Before we ask "Who makes sure this is all consistent?" it may be appropriate to remind ourselves that as we stand here in the 21st century at the summit of human achievement with a bounty of tools for storing, communicating, and organizing information, the law remains very much two-dimensional. But to answer the initial question, we allegedly elect learned citizens to deliberative bodies to ensure a more perfect Union and so forth. Does it work? No. Why? Fairly obvious and well-documented reasons:
  1. Term limits. There are none. Representatives are pre-selected based upon party loyalty, fundraising ability, and some unquantifiable charismatic "electability" characteristic. Once in office, they have to begin fundraising for the next election in 2n years. Once in Washington, representatives have to navigate entrenched committee assignments and chairmanships.

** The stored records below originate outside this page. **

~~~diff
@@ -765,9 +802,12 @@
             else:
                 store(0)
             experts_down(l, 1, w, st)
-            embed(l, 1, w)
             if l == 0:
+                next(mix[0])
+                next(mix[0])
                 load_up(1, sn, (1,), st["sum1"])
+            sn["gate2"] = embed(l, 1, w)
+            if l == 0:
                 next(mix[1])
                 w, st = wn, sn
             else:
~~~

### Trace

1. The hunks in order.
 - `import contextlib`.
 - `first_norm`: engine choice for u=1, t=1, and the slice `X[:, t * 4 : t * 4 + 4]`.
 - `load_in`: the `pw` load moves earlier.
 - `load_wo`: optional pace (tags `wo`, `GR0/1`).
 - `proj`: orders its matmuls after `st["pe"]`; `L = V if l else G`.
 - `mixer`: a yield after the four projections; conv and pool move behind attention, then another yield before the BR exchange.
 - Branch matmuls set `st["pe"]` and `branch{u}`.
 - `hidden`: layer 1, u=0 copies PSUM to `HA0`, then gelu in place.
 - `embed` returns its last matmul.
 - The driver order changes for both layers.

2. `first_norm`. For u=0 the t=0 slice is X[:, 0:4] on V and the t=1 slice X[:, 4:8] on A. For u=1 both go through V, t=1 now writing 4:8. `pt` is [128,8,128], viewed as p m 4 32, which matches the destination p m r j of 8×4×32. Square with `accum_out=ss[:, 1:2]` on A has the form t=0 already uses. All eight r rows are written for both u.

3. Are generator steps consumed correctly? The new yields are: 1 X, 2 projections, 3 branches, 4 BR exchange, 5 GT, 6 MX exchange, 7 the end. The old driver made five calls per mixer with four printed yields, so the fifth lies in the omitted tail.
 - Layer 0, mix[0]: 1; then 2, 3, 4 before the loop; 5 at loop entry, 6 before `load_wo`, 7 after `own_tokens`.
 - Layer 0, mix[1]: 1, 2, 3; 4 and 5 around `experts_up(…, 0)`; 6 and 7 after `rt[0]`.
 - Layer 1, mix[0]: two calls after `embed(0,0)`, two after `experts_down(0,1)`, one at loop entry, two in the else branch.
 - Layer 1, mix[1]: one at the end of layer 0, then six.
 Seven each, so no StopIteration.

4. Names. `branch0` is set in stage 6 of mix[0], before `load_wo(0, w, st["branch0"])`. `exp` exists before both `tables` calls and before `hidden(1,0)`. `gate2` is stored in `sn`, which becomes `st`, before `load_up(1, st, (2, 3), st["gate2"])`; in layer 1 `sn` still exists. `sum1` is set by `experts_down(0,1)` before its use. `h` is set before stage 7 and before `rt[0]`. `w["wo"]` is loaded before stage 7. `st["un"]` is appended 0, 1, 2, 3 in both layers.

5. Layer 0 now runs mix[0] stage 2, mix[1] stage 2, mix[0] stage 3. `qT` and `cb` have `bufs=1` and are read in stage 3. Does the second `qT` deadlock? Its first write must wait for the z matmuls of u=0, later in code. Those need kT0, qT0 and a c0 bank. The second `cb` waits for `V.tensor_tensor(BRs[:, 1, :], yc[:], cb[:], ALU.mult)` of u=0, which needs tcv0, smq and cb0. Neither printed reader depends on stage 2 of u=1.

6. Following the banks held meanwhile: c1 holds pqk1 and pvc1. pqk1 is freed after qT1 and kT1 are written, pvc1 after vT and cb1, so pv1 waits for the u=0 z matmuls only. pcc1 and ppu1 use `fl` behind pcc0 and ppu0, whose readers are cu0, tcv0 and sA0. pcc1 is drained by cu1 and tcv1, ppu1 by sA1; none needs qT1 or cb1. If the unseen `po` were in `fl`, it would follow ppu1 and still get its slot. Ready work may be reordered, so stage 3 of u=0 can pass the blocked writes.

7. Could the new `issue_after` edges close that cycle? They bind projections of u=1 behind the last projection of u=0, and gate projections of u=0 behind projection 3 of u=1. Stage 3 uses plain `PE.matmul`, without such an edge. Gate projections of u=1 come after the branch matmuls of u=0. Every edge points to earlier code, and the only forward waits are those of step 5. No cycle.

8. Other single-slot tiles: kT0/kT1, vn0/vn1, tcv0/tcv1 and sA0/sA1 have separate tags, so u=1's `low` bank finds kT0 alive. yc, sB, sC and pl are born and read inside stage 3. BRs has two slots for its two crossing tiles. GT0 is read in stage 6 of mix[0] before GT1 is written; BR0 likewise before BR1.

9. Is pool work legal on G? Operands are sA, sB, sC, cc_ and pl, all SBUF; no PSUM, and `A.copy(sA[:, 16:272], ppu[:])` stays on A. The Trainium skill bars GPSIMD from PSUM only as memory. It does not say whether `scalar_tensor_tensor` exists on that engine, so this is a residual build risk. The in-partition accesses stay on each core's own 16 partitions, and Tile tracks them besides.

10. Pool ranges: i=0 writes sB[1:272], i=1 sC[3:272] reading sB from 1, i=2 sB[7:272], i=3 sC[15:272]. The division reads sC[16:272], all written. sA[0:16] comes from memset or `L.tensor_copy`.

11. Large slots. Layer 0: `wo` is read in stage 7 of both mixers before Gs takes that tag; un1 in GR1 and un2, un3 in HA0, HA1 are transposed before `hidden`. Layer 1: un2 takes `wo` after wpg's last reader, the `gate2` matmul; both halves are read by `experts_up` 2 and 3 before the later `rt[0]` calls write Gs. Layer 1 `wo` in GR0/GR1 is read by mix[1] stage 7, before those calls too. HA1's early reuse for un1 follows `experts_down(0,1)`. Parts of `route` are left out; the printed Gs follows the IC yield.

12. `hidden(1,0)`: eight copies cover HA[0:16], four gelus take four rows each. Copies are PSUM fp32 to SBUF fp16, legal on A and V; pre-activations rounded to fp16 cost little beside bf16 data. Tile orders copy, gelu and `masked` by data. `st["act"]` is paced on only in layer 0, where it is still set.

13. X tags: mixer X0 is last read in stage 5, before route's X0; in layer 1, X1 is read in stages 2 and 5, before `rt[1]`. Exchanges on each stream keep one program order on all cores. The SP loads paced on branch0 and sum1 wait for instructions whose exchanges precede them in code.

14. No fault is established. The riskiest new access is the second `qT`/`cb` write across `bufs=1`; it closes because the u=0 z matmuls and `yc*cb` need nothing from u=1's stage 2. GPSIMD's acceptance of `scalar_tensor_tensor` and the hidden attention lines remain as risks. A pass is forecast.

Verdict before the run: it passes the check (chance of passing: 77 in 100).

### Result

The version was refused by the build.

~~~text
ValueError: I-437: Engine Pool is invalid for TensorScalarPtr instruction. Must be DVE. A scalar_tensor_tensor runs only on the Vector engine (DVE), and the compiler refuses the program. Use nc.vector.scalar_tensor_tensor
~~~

  2. Congressional ghost writers. Because the representative is off fund-raising for the next election cycle, congressional staffers and lobbyists are generally the ones who do the actual writing/coding of the legislation that appears before the body. As a result, representatives rarely read (2006 PATRIOT reauthorization and subsequent attorney dismissal scandal?) the enormous omnibus legislation that appears before the body, much less discussing the legal intricacies.

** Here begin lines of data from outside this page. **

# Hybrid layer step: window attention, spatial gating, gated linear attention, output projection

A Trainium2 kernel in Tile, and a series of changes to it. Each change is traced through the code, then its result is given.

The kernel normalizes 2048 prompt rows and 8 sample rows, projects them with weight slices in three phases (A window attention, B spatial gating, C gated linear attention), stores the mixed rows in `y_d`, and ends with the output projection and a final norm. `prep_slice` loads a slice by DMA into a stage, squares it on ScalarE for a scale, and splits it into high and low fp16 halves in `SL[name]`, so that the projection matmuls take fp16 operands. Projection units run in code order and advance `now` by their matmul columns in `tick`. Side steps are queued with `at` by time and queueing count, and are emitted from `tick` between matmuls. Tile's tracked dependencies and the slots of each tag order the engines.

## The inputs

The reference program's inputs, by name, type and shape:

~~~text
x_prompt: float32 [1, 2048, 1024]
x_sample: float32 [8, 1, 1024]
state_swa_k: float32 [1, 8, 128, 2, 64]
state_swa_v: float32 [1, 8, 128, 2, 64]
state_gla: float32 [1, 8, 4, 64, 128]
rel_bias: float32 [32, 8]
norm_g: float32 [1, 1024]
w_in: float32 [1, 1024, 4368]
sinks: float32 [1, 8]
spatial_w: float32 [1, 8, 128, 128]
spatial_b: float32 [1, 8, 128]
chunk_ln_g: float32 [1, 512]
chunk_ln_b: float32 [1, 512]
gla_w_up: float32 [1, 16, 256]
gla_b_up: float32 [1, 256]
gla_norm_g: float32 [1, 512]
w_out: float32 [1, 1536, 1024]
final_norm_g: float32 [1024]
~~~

  3. F.A.M.E. Fun Acronyms Make Elections Legislators seem to enjoy either (a) imagining quasi-apropos acronyms for their sponsored legislation if they haven't made a name for themselves or (b) if they have a "name," splattering it all over it (McCain-Feingold, Sarbanes-Oxley, etc.). As a result, opposing the bill must "necessarily" imply some political vendetta against either "PATRIOT"s or the sponsoring representative/senator.
  4. Illegible legislation. In turn, these unelected staffers and lobbyists are lawyers, whose collective love of teleological debates predisposes them to attempting to codify every possible subgenus of exemptions. As a result of lawyers writing the law, only other lawyers can understand it.